Aranżowane małżeństwo i zemsta, która potrafi przysłonić zdrowy rozsądek, takie właśnie motywy będziemy mogli znaleźć w książce Natasy Knight i A. Zavarelli pod tytułem ?Requiem dla duszy?. Jest to pierwszy tom trylogii Socjeta, serii, którą zarówno bardzo chce się przeczytać, jak i szybko odłożyć, jednak nie jest się w stanie. Autorki otwarły przed nami bramy do świata niezwykle mrocznego i niebezpiecznego, niezbyt przychylnego, a jednocześnie kuszącego. Nie ma mroku bez nawet takiego nikłego przebłysku światła, tylko czy będzie on na tyle trwały, aby nie dać się stłamsić? Socjeta jest podzielona na kasty, to mafia, która dla członków jest najważniejsza. Czy łatwo jest zaprzedać duszę diabłu? Jak przetrwać w tak duszącym miejscu, w którym przemoc wydaje się być czymś naturalnym, jak łapanie kolejnego oddechu?

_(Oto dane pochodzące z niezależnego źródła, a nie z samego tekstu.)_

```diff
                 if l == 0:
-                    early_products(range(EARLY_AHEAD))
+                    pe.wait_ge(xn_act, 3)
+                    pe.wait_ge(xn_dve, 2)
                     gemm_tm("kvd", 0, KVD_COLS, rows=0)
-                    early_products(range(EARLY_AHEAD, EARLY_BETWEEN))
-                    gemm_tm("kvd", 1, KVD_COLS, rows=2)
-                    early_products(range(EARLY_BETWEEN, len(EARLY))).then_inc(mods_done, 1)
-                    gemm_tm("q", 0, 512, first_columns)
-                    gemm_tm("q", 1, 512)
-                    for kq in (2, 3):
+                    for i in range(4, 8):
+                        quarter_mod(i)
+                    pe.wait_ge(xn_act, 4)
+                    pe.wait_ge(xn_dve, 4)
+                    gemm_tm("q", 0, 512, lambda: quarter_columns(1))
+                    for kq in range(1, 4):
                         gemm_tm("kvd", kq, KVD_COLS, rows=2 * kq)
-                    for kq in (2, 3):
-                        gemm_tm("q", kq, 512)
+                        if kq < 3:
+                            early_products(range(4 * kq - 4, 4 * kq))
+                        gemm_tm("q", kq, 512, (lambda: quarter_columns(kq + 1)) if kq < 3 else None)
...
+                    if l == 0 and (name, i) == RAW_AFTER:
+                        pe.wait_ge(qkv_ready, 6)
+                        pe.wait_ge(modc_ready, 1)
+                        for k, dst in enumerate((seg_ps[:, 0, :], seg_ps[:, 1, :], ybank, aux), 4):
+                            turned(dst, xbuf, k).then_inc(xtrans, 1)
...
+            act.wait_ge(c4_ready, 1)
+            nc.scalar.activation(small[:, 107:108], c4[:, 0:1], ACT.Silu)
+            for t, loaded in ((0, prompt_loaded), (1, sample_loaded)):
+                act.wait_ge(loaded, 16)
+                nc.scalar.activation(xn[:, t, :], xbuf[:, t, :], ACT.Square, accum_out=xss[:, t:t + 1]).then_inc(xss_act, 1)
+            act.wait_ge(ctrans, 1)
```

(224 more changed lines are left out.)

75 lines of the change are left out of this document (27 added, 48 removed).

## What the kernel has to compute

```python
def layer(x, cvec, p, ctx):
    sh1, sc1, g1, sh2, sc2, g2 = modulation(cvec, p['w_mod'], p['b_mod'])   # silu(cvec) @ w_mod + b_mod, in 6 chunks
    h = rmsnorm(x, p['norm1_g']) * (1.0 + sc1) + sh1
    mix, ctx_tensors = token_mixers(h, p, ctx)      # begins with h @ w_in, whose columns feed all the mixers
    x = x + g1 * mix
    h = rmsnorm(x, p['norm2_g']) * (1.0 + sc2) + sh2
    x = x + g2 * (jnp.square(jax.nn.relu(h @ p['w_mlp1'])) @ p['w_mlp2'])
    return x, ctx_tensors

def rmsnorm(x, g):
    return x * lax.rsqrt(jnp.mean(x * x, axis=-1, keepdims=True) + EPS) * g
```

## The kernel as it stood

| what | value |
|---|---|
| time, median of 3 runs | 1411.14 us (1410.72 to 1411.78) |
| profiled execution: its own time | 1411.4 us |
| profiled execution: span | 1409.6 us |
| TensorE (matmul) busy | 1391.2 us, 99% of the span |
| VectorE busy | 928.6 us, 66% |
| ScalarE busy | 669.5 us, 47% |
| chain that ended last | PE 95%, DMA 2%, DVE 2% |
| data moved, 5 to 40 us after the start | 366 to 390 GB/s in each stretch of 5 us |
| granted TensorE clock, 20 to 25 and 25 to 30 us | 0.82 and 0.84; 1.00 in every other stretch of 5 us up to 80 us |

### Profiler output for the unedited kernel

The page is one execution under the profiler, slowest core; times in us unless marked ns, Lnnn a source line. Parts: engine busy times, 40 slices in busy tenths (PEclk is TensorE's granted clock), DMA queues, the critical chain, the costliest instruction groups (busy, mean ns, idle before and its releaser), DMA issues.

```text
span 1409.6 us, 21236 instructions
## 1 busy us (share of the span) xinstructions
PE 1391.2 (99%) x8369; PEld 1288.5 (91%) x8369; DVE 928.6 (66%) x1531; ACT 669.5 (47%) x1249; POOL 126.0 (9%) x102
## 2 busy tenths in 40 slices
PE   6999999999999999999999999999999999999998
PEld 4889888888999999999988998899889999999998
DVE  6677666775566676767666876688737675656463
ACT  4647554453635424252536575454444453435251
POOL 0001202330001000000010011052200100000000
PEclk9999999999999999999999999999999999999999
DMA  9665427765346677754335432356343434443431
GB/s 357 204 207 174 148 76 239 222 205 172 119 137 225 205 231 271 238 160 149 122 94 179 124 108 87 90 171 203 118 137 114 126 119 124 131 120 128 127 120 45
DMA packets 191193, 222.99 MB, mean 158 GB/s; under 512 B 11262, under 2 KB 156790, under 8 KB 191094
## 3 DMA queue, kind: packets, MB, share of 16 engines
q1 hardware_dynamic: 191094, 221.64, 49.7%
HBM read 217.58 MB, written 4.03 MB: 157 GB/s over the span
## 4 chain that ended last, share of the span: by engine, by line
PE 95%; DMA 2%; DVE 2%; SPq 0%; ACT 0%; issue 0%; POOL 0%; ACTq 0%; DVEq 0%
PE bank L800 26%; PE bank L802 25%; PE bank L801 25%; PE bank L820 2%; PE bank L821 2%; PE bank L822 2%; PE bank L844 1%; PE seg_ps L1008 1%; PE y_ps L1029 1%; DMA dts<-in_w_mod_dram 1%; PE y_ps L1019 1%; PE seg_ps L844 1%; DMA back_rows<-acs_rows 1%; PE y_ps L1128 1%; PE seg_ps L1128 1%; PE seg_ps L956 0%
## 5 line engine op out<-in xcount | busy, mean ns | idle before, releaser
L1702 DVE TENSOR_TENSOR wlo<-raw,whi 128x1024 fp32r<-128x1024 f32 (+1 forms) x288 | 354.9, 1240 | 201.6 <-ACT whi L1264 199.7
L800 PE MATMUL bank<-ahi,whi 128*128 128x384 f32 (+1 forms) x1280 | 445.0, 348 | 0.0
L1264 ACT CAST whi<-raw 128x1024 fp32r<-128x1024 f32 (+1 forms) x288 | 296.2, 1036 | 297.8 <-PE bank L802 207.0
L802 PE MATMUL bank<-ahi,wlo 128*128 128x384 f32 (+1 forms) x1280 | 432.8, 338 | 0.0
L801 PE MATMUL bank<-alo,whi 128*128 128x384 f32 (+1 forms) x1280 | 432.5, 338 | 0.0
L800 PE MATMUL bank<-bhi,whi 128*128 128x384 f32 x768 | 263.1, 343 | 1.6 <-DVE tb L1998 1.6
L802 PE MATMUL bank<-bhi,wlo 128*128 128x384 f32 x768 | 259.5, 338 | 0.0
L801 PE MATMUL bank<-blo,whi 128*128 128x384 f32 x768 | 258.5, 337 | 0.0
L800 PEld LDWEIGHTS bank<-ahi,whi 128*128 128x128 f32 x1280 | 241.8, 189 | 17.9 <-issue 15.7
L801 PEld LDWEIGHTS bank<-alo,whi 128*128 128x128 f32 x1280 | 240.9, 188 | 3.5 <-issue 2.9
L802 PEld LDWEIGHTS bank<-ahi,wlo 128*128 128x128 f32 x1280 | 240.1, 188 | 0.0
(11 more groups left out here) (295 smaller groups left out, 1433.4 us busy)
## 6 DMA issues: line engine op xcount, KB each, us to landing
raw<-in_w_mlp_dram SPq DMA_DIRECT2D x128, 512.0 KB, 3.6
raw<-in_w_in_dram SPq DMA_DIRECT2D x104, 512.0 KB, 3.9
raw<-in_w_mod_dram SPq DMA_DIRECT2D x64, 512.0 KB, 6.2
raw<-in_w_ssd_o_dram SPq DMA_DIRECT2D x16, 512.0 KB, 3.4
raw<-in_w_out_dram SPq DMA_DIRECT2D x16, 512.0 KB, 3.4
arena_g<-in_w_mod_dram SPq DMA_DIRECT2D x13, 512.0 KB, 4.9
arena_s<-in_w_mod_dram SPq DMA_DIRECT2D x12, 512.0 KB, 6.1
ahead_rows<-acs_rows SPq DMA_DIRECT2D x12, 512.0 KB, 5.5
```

Głównym bohaterem książki ?Requiem dla duszy? jest Santiago De La Rosa, którego zwą także Sprawiedliwym Synem. Jego życie zostało naznaczone zemstą, kiedy w wypadku stracił najbliższych członków rodziny. Oprócz utraty brata i ojca, stracił część siebie, jego ciało pokrywają blizny, a z czasem pojawiły się równie mroczne tatuaże. Żyjąc w tak niebezpiecznym środowisku rzeczą wątpliwą są nieszczęśliwe wypadki, mało, kto w nie wierzy. Zazwyczaj to zamach, egzekucja i pozbycie się kogoś niewygodnego. Santigo nie jest w stanie odpuścić, oddał się pragnieniu zemsty, która potrafi wpłynąć na człowieka w sposób destrukcyjny. Nie potrafi z tego powodu trzeźwo ocenić sytuacji, liczy się tylko to żeby odpłacić się za wszystko, co go spotkało. Ma plan, tylko czy będzie w stanie go zrealizować? Ivy ma spore grono rodzeństwa, nie należy do wpływowej hierarchii kasty, chce zrobić wszystko aby prowadzić w miarę możliwości jak najnormalniejsze życie. Nie jest potulna myszką, potrafi się przeciwstawić buntować, kiedy panujące zasady zbyt mocno na nią napierają. Można powiedzieć, że się wyróżnia, a wszystko za sprawą oka, które przez problemy z błędnikiem wygląda dość specyficznie. Santiago decyduje się na ślub z dziewczyną, jedynie, dlatego, aby zemścić się na jej ojcu odbierając mu to, co jest mu naprawdę drogie. Co będzie, kiedy zda sobie sprawę z tego, że Ivy nie jest uległą myszką?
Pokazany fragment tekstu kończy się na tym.